Что такое - камеральная лаборатория? Большущая комната в полуподвале, столы по центру, а по всем стенам - шкафы. В шкафах - ящики с материалом, привезенным из разных экспедиций. Столы бывают разной высоты, и все они довольно широкие… Словом, устроить неплохое ложе на двоих в камеральной не так уж и трудно.
Интересная деталь: Лидия нашла дорогу в камералку сама; Володя, конечно, объяснил все на сто рядов, но червячок сомнения точил его изнутри. Вдруг Лида все-таки перепутает дворы-колодцы или в какую дверь надо войти - надо ведь именно во вторую справа, а всего дверей во двор выходит пять… Но Лидия постучалась как раз в нужную дверь и в нужное время - без пяти минут семь.
Было интересно наблюдать, как она проходит по камеральной, с кошачьей опрятностью морщит нос на пыль, на аскетическую обстановку. Что поделать! В лаборатории не может не пахнуть пылью, ведь каменные орудия извлечены из тончайшей лессовой взвеси; их мой не мой, все равно остается этот запах. Рассказать об этом Лидии можно, но есть риск натолкнуться на вопрос - а зачем, мол, вы вообще этот палеолит копаете? Одна вонь от него и пыль. Лида ведь и сейчас не пользуется случаем, попав в храм науки, выяснить, как и что делается в лаборатории… Даже не интересуется тем, как живет, в каких условиях работает ее любимый. Она просто исследует место, в котором предстоит провести ночь.
- Вот посмотри, как я устроил.
Это она осмотрит внимательнейшим образом - ложе из нескольких спальных мешков, еда и вино на краю стола, рядом, и свет сразу двух настольных ламп…
Лидия украсила жизнь Володи многими источниками радости… Если бы еще ей можно было объяснить, чем он занимается; если бы ей было хоть чуть-чуть интересно все это! Чудовищная ограниченность мешала Лидии не только заниматься науками, но даже осознавать собственную ограниченность. Поразительно, но одновременно жил в Лидии очень живой и цепкий ум - в бытовых делах, во всем, что связано с отношениями людей. Тут, правда, тоже водились свои стереотипы…
Вот сейчас Лидия изящно присела на табурет, расстегнула верхние пуговки платья. Володя мог сколько угодно радоваться ее роскошной груди, и что характерно - Лидии это нравилось не меньше, чем ему. Сейчас - пожалуйста, все было можно.

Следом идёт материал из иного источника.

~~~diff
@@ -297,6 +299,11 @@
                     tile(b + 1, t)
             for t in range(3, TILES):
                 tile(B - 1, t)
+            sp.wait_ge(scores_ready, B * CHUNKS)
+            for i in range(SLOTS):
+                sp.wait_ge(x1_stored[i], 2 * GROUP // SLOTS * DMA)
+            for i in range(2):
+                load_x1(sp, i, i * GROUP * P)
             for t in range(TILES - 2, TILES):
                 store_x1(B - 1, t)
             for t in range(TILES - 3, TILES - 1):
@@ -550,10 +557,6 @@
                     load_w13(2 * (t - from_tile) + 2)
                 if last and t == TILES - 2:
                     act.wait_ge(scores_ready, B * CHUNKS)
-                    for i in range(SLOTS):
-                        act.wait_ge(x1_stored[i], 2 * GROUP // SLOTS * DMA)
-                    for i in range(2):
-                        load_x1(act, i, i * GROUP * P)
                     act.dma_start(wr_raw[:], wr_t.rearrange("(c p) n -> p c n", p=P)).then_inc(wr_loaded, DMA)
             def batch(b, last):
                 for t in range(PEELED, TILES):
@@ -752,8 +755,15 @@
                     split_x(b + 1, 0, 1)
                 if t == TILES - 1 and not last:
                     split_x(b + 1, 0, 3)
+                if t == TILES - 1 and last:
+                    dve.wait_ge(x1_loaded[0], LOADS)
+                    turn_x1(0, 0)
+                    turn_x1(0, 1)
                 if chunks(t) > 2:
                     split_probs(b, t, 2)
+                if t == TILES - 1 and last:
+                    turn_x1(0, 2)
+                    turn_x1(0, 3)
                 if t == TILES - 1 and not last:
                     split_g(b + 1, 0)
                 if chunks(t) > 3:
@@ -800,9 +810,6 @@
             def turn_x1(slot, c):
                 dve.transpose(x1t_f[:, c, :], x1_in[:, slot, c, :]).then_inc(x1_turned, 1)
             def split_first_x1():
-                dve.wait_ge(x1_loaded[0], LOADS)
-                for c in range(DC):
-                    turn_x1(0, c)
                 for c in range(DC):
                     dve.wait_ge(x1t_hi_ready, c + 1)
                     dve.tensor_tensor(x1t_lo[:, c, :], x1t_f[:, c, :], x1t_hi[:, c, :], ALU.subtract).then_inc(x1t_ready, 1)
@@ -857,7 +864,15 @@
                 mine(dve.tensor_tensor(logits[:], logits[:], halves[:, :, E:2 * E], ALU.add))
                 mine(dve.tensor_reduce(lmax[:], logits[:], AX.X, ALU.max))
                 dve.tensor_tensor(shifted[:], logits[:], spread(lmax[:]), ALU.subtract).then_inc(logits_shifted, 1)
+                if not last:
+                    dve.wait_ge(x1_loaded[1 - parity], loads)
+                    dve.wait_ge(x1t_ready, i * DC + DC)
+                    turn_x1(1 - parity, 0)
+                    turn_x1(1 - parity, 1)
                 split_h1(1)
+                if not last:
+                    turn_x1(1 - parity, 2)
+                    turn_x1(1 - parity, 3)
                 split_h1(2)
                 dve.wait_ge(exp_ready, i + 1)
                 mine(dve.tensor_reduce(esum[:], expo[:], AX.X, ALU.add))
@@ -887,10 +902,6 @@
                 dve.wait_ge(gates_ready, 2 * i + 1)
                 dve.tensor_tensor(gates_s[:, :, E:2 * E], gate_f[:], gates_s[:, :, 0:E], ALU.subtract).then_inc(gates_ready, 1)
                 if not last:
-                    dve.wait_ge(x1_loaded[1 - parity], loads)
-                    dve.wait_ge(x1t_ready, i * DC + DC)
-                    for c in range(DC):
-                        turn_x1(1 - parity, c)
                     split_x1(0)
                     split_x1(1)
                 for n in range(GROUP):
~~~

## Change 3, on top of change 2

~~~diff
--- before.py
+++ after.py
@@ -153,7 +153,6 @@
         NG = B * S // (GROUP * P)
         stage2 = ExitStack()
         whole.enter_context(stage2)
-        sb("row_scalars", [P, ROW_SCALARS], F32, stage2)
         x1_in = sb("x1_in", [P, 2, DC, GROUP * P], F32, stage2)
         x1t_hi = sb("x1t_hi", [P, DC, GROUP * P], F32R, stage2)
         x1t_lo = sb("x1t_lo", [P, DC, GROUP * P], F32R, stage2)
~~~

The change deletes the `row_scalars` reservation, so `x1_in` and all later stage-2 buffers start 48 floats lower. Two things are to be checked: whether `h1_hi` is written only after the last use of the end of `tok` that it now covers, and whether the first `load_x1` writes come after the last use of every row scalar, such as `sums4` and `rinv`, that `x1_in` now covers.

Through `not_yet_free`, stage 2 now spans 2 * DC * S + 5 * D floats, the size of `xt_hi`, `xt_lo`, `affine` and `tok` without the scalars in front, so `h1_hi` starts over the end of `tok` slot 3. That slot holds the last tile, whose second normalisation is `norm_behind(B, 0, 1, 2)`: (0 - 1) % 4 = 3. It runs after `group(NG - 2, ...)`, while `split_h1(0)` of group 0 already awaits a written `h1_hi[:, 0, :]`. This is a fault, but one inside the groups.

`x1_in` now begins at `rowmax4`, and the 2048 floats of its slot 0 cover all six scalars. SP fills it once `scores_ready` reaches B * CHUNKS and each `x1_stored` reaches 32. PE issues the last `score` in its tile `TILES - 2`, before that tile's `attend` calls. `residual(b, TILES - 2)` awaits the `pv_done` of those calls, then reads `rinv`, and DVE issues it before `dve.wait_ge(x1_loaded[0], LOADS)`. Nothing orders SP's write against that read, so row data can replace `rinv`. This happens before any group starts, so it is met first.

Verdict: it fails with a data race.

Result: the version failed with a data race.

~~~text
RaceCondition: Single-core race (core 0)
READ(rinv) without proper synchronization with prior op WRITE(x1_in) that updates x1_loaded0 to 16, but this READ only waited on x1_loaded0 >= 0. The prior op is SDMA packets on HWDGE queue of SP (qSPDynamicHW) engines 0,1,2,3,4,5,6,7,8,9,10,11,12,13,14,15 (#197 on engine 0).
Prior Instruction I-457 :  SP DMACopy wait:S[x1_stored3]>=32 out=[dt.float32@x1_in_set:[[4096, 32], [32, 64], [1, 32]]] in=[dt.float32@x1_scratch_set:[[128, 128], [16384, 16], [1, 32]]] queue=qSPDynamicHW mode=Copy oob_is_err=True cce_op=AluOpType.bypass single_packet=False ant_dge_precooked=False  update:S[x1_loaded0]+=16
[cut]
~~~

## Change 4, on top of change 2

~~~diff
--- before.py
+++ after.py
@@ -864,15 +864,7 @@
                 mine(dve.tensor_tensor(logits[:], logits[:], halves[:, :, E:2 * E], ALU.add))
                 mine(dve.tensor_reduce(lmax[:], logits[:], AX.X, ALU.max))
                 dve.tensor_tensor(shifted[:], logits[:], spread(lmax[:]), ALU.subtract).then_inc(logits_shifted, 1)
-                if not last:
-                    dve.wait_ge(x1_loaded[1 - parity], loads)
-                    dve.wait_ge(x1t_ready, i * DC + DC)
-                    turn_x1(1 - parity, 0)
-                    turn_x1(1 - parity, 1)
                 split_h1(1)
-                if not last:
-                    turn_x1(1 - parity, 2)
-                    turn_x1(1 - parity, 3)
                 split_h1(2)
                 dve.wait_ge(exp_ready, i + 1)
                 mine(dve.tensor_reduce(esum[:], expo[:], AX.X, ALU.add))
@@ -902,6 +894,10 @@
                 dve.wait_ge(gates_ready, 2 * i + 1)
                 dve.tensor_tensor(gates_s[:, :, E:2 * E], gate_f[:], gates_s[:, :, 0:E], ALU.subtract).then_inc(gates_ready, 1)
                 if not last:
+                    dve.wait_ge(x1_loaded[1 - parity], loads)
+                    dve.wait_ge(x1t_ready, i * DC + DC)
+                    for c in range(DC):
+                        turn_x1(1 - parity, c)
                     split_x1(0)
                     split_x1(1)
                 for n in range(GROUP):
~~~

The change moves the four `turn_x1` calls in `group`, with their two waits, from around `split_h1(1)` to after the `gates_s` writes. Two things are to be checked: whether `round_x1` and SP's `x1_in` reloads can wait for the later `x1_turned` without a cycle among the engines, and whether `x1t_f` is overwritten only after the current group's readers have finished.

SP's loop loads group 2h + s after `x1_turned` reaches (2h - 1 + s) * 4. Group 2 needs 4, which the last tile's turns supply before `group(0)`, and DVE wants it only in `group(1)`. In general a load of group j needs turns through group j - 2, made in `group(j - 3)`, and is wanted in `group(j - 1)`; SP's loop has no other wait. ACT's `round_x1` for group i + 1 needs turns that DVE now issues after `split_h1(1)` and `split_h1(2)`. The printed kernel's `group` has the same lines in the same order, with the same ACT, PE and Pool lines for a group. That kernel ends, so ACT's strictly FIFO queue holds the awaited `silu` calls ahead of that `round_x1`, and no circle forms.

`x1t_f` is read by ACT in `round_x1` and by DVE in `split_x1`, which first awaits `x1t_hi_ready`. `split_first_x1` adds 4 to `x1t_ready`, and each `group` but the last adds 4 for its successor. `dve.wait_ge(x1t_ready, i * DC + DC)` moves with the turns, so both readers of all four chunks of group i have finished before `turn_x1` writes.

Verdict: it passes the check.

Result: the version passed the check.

А лягут в постель - все будет зависеть от конфигурации того, что наденет на себя Лидия. Если одеяние окажется плотным и закрытым, то все, никаких игр с грудью. Попросить снять мешающую бяку или хотя бы надеть что-то другое? Но это же неприлично! Лида будет в шоке от такого непристойного предложения.
Откуда у нее эти представления - Володя понятия не имел; о себе Лидия почти не рассказывала. Через три года знакомства он не знал ни о том, как ее лишили невинности, ни как ее воспитывала мать. Ничего!
- У меня все как у всех, милый… Ты разве сам не знаешь, как это все бывает?
Что у всех "бывает" очень по-разному, Лидия тоже не понимала. Изменяться она не хотела, учиться была не способна. Оставалось только принимать ее такой, какова есть, и делать то, что с ней получается неплохо. В конце концов, Лидия любила его, заботилась о нем в меру своего понимания… да и в постели это была совсем не та пресловутая "леди, которая не шевелится".